Basic Differentiation

Basic Differentiation

Definition and Fundamental Theorem

  • Differentiation is a fundamental operation in calculus that produces a function showing the rate of change of one quantity compared to another.
  • The principal concept behind differentiation is the notion of the limit.
  • The Fundamental Theorem of Calculusstates that differentiation and integration are inverse processes.

Power Rule

  • The Power Rule for differentiation states that if y = x^n, its derivative is given by dy/dx = n*x^(n-1).
  • This is applicable to any real number n (n ≠ -1).

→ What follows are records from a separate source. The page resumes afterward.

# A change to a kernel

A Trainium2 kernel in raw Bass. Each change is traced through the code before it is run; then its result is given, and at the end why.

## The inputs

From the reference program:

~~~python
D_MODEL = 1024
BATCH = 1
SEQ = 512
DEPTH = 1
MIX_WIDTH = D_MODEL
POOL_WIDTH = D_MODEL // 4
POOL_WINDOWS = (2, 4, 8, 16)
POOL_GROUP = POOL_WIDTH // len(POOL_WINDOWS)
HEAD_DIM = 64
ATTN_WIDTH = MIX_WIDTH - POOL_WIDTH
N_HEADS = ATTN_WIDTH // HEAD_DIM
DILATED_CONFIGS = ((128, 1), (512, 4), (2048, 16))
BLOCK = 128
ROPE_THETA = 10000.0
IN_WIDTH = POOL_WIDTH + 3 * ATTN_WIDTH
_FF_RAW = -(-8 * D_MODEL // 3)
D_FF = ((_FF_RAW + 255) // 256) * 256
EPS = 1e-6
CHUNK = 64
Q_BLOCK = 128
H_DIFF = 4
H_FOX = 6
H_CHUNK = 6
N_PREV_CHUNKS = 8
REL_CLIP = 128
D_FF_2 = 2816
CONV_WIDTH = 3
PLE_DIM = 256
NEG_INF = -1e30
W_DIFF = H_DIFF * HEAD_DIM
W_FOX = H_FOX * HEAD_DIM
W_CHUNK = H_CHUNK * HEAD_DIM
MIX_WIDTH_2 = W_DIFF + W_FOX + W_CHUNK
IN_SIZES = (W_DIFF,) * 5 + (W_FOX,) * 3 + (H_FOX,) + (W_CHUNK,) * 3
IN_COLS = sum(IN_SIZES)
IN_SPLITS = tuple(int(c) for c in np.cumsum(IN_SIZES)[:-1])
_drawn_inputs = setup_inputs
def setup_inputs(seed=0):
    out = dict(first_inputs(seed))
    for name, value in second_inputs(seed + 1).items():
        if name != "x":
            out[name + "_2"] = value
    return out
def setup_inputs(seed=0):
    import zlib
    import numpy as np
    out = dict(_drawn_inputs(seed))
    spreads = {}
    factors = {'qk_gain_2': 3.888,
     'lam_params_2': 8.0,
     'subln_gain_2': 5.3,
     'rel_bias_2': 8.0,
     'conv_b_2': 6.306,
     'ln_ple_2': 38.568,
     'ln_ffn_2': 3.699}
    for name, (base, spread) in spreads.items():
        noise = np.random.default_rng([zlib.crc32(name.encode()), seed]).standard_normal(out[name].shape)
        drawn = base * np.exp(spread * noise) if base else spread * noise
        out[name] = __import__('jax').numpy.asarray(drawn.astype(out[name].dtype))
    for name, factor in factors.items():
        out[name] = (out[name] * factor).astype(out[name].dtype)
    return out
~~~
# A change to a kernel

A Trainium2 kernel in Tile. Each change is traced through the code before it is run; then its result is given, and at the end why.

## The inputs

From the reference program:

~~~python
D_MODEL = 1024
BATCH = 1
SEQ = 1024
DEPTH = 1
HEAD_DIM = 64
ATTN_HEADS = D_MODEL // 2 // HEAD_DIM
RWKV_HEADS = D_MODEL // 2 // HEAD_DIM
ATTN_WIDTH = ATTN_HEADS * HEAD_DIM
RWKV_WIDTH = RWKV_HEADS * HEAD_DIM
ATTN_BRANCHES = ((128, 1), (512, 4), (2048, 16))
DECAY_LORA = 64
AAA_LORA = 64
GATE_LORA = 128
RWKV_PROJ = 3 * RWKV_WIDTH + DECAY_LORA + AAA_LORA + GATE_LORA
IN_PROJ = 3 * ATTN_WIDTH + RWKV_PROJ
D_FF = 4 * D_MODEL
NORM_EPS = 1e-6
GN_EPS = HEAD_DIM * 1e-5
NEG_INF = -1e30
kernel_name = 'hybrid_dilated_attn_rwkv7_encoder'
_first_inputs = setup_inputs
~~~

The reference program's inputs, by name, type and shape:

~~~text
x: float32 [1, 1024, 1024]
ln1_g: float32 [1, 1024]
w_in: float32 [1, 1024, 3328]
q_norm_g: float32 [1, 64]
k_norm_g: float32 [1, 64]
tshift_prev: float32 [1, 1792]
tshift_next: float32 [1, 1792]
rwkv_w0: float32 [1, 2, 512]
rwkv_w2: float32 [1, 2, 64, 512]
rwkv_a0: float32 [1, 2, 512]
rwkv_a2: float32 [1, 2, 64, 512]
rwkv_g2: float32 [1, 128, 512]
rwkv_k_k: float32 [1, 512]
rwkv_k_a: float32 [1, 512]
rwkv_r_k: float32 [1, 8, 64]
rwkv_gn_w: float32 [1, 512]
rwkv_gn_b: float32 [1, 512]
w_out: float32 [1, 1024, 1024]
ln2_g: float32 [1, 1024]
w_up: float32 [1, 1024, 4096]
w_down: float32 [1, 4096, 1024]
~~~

Constant, Sum and Difference Rule

  • The derivative of a constant is zero.
  • The derivative of the sum or difference between two functions is the sum or difference of their derivatives.

Product and Quotient Rule

  • The Product Rule: the derivative of the product of two functions is the first function times the derivative of the second function plus the second function times the derivative of the first function.
  • The Quotient Rule: the derivative of the quotient of two functions is the bottom function times the derivative of the top function minus the top function times derivative of the bottom function, all over the bottom function squared.

Chain Rule

  • The Chain Rule: When differentiating composite functions, the derivative of the outer function is multiplied by the derivative of the inner function.

Implicit Differentiation

  • Implicit differentiation is used when it is difficult to solve an equation for y explicitly as a function of x.
  • The technique is to differentiate each side of the equation with respect to x, treating y as a function of x, and consequently applying the chain rule when necessary.

Higher Derivatives

  • Second or higher derivatives can be found by differentiating the derivative of a function.
  • The second derivative often represents information about the geometry of the function, for instance, whether the function is concave up or down.

Applications of Derivatives

  • Derivatives have various applications in real-world situations, such as physics, engineering, economics, etc.
  • In many problems involving rates of change or maximization/minimization problems, differentiation is involved.
  • The derivative at a point can be used to find the tangent to the curve at that point and the normal, which is perpendicular to the tangent.